• Directions: Look for "complete" in each line of the records, and copy the lines that have it.

• Exercise input:
++++++++++

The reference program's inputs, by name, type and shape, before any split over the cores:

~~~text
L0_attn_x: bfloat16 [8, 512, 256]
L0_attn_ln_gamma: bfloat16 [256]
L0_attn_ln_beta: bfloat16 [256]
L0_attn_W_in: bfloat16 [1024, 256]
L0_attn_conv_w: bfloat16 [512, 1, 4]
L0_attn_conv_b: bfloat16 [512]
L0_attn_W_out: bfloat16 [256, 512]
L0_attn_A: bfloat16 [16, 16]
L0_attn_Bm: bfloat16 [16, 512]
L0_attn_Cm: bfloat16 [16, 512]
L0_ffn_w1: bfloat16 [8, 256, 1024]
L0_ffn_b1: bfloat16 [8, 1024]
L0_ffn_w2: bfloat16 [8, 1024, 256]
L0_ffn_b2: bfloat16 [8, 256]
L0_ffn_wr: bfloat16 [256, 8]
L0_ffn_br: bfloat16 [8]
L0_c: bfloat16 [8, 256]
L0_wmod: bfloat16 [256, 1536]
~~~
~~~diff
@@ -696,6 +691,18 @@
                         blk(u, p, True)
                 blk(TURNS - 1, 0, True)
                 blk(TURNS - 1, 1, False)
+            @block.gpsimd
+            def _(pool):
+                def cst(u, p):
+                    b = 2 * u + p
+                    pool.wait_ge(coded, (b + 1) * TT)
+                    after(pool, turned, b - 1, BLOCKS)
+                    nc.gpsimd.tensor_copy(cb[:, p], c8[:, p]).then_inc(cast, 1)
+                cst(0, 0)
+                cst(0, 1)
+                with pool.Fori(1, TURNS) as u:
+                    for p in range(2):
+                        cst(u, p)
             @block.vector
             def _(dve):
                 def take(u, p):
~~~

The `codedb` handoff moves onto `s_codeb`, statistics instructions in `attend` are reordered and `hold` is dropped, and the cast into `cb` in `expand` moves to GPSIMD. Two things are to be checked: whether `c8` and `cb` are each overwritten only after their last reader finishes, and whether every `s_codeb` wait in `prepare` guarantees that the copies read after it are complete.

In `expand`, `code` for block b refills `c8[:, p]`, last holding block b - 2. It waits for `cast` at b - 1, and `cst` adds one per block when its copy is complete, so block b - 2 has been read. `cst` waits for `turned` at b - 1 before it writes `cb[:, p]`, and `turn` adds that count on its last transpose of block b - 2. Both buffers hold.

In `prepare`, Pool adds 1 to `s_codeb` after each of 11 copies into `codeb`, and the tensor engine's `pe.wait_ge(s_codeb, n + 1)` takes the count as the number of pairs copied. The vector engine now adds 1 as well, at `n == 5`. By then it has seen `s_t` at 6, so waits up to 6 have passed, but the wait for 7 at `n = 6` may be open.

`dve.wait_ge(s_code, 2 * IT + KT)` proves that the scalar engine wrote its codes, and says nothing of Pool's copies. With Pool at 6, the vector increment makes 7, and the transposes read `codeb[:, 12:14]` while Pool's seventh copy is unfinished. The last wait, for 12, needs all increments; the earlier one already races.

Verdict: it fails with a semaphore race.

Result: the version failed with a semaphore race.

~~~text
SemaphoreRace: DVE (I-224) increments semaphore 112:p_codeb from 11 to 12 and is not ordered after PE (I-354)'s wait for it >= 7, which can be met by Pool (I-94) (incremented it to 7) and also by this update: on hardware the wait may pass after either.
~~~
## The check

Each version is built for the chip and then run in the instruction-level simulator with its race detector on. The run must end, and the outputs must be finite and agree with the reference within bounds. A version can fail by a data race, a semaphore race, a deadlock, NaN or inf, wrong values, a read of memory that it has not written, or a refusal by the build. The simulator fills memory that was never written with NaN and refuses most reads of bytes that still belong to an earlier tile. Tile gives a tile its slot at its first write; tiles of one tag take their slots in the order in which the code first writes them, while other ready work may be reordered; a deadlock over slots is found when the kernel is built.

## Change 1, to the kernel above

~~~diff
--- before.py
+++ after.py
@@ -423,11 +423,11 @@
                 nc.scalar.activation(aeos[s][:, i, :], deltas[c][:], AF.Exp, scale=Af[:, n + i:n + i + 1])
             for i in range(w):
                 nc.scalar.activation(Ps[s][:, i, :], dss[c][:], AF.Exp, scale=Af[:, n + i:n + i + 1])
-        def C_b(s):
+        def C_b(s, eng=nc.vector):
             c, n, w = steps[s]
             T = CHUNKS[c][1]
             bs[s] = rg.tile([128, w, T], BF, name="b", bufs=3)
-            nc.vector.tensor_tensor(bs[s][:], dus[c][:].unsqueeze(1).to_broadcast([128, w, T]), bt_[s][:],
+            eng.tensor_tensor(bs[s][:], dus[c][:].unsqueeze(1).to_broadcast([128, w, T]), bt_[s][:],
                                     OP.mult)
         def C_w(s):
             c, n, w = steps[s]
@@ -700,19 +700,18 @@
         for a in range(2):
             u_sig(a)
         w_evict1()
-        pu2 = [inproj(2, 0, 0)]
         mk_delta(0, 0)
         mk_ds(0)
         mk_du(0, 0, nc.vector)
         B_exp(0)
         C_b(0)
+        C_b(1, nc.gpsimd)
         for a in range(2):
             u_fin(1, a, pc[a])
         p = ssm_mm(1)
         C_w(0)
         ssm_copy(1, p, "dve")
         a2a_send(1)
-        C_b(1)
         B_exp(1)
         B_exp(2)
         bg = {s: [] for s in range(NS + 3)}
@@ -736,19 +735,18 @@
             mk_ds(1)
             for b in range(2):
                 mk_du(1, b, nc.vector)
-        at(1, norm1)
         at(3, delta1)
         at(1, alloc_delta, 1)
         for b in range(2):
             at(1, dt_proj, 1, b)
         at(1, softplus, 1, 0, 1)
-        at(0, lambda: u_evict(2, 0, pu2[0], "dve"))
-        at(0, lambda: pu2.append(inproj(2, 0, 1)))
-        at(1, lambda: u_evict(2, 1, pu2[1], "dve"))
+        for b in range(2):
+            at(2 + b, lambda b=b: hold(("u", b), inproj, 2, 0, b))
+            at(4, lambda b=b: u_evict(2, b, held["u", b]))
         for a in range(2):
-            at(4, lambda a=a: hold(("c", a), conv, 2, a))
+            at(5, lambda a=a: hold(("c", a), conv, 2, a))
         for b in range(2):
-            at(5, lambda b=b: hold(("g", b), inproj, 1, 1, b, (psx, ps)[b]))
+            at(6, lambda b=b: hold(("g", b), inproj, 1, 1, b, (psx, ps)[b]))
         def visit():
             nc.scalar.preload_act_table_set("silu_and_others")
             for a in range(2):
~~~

++++++++++

• Your response:
The `codedb` handoff moves onto `s_codeb`, statistics instructions in `attend` are reordered and `hold` is dropped, and the cast into `cb` in `expand` moves to GPSIMD. Two things are to be checked: whether `c8` and `cb` are each overwritten only after their last reader finishes, and whether every `s_codeb` wait in `prepare` guarantees that the copies read after it are complete.
In `expand`, `code` for block b refills `c8[:, p]`, last holding block b - 2. It waits for `cast` at b - 1, and `cst` adds one per block when its copy is complete, so block b - 2 has been read. `cst` waits for `turned` at b - 1 before it writes `cb[:, p]`, and `turn` adds that count on its last transpose of block b - 2. Both buffers hold.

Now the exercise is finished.